她倒是很淡定,感觉被我莫名其妙的动作搞得有点茫然,但似乎又在她的意料之中。看她的样子我突然意识到自己又被她下套了:“你就知道我会答应所以才直接来找我的吧!你还去公司找我了是不是。”
她点点头,对着我道:“可惜由于没有预约和充足的理由,她们不让我进,所以我就找到这来了。那俩小姑娘长得不错。”
我被她的眼神看的发憷,我很无辜,看我干什么,又不是我招来的。
“但是工作挺专业。”说完对我讽刺般的笑了笑,转身就走。我似乎抓到了什么重点,“安,你不是……吃醋了吧?”

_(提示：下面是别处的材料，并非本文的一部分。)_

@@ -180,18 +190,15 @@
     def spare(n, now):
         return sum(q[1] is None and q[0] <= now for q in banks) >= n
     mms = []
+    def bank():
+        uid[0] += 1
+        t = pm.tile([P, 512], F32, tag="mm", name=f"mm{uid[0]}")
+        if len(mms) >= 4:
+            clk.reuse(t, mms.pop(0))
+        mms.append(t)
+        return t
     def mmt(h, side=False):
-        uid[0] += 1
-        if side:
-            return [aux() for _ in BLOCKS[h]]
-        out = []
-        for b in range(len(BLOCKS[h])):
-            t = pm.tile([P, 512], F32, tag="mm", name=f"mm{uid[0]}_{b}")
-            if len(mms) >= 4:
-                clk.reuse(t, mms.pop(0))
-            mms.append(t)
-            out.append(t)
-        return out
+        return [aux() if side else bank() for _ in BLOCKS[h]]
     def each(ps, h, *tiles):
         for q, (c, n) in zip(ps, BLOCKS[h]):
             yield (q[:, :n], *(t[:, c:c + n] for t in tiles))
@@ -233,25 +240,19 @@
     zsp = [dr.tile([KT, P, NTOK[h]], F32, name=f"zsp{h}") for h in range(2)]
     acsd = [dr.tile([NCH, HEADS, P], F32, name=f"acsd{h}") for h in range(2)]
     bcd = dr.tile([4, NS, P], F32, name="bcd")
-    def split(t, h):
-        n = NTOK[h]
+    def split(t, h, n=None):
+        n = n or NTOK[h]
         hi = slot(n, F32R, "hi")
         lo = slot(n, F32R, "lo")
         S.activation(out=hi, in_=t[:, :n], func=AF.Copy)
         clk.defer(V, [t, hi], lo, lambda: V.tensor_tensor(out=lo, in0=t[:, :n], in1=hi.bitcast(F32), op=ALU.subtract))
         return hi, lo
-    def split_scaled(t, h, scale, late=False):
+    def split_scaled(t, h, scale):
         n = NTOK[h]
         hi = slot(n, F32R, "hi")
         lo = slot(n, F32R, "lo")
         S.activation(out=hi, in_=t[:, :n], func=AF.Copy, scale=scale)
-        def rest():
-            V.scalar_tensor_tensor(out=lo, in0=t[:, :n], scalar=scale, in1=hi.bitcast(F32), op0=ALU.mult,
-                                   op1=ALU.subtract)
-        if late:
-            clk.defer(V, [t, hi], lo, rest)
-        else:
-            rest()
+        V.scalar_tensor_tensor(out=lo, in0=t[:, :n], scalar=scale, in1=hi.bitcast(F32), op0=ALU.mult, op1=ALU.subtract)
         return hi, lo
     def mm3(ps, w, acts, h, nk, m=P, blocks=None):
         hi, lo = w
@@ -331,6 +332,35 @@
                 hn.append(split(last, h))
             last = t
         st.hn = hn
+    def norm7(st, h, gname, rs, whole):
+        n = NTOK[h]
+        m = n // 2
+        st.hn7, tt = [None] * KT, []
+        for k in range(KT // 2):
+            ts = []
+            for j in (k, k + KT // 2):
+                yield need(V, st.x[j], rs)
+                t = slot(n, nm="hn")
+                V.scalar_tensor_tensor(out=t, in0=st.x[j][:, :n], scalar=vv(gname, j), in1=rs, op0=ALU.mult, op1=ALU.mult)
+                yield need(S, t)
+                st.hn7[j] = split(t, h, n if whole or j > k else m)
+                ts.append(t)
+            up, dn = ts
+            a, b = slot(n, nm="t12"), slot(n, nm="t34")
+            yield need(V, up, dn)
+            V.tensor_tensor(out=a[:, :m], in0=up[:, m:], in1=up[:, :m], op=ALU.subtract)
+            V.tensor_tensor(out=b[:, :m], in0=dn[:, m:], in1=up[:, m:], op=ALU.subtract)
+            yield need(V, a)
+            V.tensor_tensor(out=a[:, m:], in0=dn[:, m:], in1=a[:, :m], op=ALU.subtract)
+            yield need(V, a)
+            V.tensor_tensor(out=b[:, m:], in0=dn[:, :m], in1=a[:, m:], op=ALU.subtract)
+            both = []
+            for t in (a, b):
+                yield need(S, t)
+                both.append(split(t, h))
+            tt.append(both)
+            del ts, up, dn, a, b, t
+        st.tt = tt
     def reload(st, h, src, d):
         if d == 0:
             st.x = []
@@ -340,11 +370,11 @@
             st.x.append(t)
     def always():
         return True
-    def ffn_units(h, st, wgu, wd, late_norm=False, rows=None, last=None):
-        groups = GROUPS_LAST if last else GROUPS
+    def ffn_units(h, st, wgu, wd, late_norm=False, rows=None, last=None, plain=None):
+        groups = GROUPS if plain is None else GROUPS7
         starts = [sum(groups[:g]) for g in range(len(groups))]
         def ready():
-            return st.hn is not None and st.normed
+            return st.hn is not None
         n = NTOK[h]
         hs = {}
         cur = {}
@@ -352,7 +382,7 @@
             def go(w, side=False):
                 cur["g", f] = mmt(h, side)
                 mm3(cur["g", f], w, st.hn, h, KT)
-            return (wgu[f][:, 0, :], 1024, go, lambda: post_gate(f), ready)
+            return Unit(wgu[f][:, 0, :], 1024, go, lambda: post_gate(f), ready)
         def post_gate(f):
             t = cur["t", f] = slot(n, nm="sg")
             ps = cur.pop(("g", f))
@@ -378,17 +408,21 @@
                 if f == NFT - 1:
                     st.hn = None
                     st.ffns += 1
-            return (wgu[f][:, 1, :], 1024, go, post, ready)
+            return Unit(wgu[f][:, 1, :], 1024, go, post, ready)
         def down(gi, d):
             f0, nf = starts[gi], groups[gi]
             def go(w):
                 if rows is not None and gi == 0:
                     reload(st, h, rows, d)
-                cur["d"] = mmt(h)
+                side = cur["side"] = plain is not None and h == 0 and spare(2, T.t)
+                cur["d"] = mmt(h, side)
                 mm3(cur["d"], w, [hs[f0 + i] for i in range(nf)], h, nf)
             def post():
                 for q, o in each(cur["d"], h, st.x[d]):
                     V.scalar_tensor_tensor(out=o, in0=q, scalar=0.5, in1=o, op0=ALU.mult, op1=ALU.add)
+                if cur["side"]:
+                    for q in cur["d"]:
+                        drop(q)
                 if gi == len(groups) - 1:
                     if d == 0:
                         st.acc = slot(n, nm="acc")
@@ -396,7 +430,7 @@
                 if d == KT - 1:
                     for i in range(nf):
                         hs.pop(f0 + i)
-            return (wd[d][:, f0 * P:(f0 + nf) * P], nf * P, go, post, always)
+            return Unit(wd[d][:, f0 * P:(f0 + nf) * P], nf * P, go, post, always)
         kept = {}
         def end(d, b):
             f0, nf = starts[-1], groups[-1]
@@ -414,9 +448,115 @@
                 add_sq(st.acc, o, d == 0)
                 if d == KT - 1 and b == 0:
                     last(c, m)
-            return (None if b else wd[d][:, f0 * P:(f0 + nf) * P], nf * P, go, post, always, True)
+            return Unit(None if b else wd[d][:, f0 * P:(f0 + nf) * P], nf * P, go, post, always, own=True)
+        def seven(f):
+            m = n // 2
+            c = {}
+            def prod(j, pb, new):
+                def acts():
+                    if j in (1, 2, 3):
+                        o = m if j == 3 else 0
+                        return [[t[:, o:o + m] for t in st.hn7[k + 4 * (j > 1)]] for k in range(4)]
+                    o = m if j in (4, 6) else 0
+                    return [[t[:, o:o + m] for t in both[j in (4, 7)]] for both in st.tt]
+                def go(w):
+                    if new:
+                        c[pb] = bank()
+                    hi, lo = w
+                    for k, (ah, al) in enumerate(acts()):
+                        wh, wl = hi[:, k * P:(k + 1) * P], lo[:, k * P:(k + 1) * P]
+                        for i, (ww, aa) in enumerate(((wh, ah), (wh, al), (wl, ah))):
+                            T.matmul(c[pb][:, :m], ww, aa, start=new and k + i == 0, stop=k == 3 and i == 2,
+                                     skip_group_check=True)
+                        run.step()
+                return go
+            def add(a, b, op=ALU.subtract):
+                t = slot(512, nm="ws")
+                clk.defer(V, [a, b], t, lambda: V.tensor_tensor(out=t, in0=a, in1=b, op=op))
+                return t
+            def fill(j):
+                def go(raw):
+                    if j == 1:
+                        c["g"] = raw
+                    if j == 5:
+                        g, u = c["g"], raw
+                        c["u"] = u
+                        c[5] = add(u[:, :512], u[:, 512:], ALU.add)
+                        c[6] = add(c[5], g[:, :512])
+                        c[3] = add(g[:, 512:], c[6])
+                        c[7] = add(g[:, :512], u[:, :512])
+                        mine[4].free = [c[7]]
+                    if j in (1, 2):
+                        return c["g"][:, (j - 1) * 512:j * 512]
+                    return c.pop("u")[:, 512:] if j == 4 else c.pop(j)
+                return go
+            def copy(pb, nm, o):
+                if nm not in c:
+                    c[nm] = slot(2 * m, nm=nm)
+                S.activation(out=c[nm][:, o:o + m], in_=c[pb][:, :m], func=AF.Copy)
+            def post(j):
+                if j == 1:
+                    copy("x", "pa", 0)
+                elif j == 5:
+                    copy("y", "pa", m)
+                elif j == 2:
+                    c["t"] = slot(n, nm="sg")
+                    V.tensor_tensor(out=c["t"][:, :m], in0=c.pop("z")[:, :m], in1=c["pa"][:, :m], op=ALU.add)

“吃——醋?”她略微生涩的重复了一次,“是嫉妒的意思吗?”
我点了点头,看到她向我走过来。木板脸上挂着笑冷冷的很是诡异,我忘不了这女人内里是有多残暴,不由自主的朝沙发另一点挪。她抓住了我的衣领,准确的说是领带,她用力依旧很大狠狠地勒着我的脖子。我呼吸不畅,脸红脖子粗。
“铭,别以为我放你回来就是放了你……”
“对……从圈养……改散养嘛……”我诧异的看到她竟然在点头,差点气出内伤,可能也是因为这个她放开了我。她说:“我不喜欢自己的东西被别人盯上,注意一下。”
我看了看她,指着自己:“我,我吗?”
她点了点头,我嘴角抽了抽,不知怎么的,心上像是开了一朵花……
“我不希望有下次,否则我会宣誓自主权。”
我不禁笑了。
她停在门口想是想起了什么:“我知道你在调查我,你查不到的。想知道,去找宋牧之吧。”